ID-03: Enabling Self-Service Password Reset (SSPR)
Overview
Self-Service Password Reset (SSPR) allows users to reset their own passwords without contacting the help desk. When properly configured, SSPR reduces IT support costs, improves user productivity, and can actually increase security by requiring users to verify their identity through multiple factors before resetting.
Why This Matters: Password resets are one of the most common help desk requests, accounting for 20-50% of all IT support tickets. SSPR eliminates this burden while providing a more secure reset process than phone-based help desk verification.
Benefits:
- Reduces help desk calls by 20-40%
- Users can reset passwords 24/7 without waiting
- Faster password recovery improves productivity
- Verification requirements can be stronger than help desk procedures
- Encourages users to maintain current security info
Prerequisites
Required Roles
- Global Administrator or Authentication Policy Administrator - to enable SSPR
- User Administrator - to manage user accounts
- Helpdesk Administrator - to perform manual resets when needed
License Requirements
| Feature | License |
|---|---|
| SSPR for cloud-only users | Microsoft Entra ID P1/P2 or Microsoft 365 Business Premium |
| SSPR for synced users (password writeback) | Microsoft Entra ID P1/P2 |
| Combined security info registration | Included with SSPR license |
Note: SSPR requires a paid license. It is not included in free Azure AD or Microsoft 365 Basic plans.
Pre-Checks
- Determine if your organization has cloud-only users, synced users, or both
- For hybrid environments, verify Azure AD Connect is configured for password writeback
- Confirm users have registered authentication methods (phone, email, Authenticator)
- Review your current password reset procedures and policies
Time Estimate
| Task | Duration |
|---|---|
| Review prerequisites and current state | 30 minutes |
| Configure SSPR policies | 30 minutes |
| Enable password writeback (if hybrid) | 1 hour |
| Test with pilot group | 1 week |
| User communication and rollout | 1-2 weeks |
Total: 2-3 weeks for full rollout
Step-by-Step Instructions
Step 1: Verify Password Writeback (Hybrid Environments Only)
If you have on-premises Active Directory synchronized with Entra ID, you must enable password writeback before users can reset passwords through SSPR.

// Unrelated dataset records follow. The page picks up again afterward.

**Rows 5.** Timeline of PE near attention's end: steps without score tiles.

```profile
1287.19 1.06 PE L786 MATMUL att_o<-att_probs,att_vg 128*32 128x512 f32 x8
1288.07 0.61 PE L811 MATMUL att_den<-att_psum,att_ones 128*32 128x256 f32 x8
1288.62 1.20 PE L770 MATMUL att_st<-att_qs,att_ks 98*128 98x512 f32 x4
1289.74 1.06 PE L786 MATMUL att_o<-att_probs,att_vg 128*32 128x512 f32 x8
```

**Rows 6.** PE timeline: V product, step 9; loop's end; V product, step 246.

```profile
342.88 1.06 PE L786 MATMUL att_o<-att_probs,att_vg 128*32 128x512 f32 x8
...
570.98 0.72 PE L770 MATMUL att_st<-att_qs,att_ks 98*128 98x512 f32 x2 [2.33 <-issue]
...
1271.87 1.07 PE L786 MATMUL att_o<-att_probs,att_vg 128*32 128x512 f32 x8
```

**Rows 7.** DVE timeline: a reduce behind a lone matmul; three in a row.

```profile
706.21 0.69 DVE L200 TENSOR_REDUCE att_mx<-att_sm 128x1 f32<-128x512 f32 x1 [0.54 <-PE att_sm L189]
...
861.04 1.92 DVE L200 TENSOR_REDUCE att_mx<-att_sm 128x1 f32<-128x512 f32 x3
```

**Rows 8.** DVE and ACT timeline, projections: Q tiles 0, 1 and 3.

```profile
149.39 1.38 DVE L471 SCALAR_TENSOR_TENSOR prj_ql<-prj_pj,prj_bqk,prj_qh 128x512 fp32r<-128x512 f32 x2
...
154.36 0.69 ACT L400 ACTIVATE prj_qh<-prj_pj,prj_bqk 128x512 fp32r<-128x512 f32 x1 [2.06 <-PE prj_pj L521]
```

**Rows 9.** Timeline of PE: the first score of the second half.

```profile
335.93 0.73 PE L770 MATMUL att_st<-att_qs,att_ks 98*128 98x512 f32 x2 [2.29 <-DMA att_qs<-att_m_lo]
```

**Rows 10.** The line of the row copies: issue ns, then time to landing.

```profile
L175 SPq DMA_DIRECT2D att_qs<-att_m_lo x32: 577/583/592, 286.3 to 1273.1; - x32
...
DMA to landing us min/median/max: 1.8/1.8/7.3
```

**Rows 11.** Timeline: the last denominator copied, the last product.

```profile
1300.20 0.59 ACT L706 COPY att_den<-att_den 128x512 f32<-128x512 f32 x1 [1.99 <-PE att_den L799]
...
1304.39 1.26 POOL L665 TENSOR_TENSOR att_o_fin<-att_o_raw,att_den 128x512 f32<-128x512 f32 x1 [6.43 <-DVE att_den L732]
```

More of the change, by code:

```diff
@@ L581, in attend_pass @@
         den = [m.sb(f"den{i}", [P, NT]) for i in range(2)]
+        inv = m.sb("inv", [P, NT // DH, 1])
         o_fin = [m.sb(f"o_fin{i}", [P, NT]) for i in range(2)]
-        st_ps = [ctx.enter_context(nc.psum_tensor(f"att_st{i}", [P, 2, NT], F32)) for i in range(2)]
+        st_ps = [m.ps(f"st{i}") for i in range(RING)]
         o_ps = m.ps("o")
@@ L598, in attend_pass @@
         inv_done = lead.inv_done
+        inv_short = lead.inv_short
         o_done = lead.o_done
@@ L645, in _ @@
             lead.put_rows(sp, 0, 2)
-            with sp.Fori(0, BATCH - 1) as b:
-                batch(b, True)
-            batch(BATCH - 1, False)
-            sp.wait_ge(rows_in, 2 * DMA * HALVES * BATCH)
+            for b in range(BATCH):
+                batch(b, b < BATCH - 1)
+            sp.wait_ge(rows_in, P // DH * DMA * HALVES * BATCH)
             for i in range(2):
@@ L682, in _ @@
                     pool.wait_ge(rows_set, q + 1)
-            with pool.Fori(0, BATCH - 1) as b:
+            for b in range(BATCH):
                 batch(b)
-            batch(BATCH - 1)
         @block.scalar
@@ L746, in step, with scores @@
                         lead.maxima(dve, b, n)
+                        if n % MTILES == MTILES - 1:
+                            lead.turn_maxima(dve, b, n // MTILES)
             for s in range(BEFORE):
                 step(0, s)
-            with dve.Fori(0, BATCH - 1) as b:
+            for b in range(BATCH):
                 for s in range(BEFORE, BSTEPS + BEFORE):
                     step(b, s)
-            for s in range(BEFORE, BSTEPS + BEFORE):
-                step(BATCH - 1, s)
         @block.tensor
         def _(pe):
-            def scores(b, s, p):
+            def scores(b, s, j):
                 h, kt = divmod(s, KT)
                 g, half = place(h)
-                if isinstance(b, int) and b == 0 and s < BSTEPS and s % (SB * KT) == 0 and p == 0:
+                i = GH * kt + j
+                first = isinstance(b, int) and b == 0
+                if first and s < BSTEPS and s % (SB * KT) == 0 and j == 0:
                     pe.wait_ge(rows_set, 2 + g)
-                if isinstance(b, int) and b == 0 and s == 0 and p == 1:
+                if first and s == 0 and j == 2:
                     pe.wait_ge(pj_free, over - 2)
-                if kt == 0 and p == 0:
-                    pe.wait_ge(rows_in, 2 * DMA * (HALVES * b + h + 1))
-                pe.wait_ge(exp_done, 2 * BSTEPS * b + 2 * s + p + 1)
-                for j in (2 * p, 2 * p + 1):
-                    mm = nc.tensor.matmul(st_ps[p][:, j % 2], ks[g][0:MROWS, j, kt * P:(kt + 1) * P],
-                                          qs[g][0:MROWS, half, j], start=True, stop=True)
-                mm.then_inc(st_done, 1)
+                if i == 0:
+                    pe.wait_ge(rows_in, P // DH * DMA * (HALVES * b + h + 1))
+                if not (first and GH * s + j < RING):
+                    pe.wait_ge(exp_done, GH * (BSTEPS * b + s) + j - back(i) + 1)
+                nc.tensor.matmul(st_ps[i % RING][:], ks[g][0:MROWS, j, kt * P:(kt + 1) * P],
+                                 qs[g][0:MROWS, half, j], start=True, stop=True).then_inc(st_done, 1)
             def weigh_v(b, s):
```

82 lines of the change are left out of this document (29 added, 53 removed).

Check Azure AD Connect Configuration:
- On your Azure AD Connect server, open Azure AD Connect
- Click Configure
- Select Customize synchronization options and click Next
- Sign in with Global Administrator credentials
- On the Optional features page, verify Password writeback is checked
- Complete the wizard
Verify in Entra Admin Center:
- Navigate to Identity > Hybrid management > Azure AD Connect > Cloud Sync or Connect Sync
- Verify the sync status is healthy
- Check that password writeback is enabled
Important: If password writeback is not enabled and you enable SSPR for synced users, password resets will fail silently or show errors.

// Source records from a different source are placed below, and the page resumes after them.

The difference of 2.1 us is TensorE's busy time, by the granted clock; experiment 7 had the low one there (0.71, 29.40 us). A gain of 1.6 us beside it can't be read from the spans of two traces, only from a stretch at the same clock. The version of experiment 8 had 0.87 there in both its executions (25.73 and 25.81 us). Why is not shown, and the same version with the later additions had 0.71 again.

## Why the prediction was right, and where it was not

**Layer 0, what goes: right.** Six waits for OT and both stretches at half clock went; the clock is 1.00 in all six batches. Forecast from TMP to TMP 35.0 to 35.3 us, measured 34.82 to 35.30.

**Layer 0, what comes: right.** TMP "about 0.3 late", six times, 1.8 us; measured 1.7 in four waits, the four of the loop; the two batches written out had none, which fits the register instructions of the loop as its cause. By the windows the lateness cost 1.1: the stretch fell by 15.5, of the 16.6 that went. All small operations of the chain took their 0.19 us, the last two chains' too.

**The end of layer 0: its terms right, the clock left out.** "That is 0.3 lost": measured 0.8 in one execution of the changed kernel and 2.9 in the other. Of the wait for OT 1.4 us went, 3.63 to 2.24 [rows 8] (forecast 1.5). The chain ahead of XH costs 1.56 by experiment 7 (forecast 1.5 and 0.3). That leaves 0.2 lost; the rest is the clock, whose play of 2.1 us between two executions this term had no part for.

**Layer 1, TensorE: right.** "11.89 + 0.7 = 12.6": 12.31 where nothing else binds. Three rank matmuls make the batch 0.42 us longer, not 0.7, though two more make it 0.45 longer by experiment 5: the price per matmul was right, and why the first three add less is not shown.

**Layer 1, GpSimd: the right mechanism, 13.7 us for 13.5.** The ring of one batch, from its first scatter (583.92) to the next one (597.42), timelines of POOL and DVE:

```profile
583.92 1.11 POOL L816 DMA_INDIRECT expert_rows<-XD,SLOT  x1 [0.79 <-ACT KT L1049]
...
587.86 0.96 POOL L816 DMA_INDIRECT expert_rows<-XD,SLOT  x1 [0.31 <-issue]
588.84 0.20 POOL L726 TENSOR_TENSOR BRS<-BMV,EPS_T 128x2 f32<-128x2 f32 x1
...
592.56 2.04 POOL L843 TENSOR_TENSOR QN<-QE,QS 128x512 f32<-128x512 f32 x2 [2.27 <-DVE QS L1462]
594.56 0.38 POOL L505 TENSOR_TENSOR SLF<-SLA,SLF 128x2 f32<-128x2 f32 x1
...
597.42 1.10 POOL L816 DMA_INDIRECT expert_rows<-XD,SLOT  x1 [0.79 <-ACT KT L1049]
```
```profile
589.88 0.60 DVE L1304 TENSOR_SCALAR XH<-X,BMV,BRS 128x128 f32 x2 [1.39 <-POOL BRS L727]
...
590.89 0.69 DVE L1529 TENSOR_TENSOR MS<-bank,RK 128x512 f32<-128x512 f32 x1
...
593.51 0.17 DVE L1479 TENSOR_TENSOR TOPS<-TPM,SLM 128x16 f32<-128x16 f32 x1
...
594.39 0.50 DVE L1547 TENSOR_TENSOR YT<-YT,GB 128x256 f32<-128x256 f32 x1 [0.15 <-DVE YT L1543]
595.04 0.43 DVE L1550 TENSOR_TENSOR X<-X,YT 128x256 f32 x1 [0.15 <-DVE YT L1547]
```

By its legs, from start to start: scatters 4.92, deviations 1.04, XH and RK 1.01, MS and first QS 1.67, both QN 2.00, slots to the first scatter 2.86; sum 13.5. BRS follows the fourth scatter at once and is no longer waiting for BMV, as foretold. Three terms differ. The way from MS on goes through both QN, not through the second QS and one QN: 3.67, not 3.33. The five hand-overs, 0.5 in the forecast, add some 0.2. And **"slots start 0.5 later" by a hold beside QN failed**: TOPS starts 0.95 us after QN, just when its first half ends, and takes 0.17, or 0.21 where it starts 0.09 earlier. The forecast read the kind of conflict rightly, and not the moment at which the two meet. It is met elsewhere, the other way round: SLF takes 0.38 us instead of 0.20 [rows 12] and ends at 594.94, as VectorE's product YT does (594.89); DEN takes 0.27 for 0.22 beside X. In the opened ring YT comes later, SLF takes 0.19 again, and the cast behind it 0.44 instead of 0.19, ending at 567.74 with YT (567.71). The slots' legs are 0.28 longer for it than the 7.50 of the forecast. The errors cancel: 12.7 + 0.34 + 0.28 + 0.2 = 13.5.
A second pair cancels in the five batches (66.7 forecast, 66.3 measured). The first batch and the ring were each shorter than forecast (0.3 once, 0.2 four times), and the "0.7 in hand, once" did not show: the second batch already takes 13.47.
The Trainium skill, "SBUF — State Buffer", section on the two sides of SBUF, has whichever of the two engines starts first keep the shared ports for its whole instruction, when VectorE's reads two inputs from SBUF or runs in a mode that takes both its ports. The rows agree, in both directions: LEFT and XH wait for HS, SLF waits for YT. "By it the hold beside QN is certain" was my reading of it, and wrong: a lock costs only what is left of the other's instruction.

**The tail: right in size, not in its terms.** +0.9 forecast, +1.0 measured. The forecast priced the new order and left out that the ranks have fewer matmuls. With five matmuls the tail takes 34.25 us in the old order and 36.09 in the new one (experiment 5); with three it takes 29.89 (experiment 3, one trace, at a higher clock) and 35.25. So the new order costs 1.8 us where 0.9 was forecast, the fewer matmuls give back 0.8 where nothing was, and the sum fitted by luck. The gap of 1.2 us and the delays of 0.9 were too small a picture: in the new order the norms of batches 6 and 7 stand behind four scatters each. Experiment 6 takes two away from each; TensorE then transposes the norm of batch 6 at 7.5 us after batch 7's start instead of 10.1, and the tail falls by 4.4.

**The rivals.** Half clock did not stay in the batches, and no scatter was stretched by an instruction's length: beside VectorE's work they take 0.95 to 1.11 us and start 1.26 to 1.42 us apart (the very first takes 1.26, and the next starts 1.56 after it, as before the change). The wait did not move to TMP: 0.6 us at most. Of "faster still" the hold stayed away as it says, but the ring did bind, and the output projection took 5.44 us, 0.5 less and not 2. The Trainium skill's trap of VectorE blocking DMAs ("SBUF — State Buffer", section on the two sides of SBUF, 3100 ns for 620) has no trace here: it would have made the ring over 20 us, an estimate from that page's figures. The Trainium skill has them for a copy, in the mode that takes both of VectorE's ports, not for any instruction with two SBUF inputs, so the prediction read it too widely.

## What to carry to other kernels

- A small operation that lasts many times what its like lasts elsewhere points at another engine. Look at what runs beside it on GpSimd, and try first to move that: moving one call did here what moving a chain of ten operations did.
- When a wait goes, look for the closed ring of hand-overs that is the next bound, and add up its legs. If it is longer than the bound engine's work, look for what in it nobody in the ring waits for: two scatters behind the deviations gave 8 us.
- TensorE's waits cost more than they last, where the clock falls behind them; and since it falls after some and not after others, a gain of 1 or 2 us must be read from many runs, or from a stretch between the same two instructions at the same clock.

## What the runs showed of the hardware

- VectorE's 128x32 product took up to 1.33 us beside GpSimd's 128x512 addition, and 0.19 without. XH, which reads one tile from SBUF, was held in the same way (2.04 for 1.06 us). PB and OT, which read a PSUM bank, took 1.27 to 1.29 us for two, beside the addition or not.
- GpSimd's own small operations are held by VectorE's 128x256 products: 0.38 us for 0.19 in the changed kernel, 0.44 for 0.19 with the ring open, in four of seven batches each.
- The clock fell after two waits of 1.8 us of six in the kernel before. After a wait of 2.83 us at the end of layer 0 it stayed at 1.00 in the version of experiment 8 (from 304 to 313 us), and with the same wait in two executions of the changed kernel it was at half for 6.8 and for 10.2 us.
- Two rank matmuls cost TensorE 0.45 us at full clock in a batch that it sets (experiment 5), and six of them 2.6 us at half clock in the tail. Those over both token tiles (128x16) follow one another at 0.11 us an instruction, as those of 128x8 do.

Step 2: Configure Authentication Methods for SSPR
Navigation: Entra admin center > Protection > Password reset > Authentication methods
- Sign in to the Microsoft Entra admin center
- Navigate to Protection > Password reset
- Click Authentication methods
Configure the following settings:
Number of methods required to reset:
- Recommended: 2 methods
- This requires users to verify identity with two different factors
- More secure than single-method verification
Methods available to users:
| Method | Recommended | Notes |
|---|---|---|
| Mobile app notification | Yes | Most secure, requires Authenticator |
| Mobile app code | Yes | TOTP codes from Authenticator |
| Yes | Useful backup method | |
| Mobile phone (SMS) | Optional | Less secure but widely available |
| Office phone | Optional | For users without mobile phones |
| Security questions | No | Not recommended (answers can be guessed/researched) |
Recommended Configuration:
- Enable: Mobile app notification, Mobile app code, Email, Mobile phone
- Disable: Security questions
- Required methods: 2
- Click Save
Step 3: Configure SSPR Properties
Navigation: Entra admin center > Protection > Password reset > Properties
-
Navigate to Protection > Password reset > Properties
-
Self service password reset enabled:
- None: SSPR disabled for all users
- Selected: SSPR enabled for specific groups (recommended for pilot)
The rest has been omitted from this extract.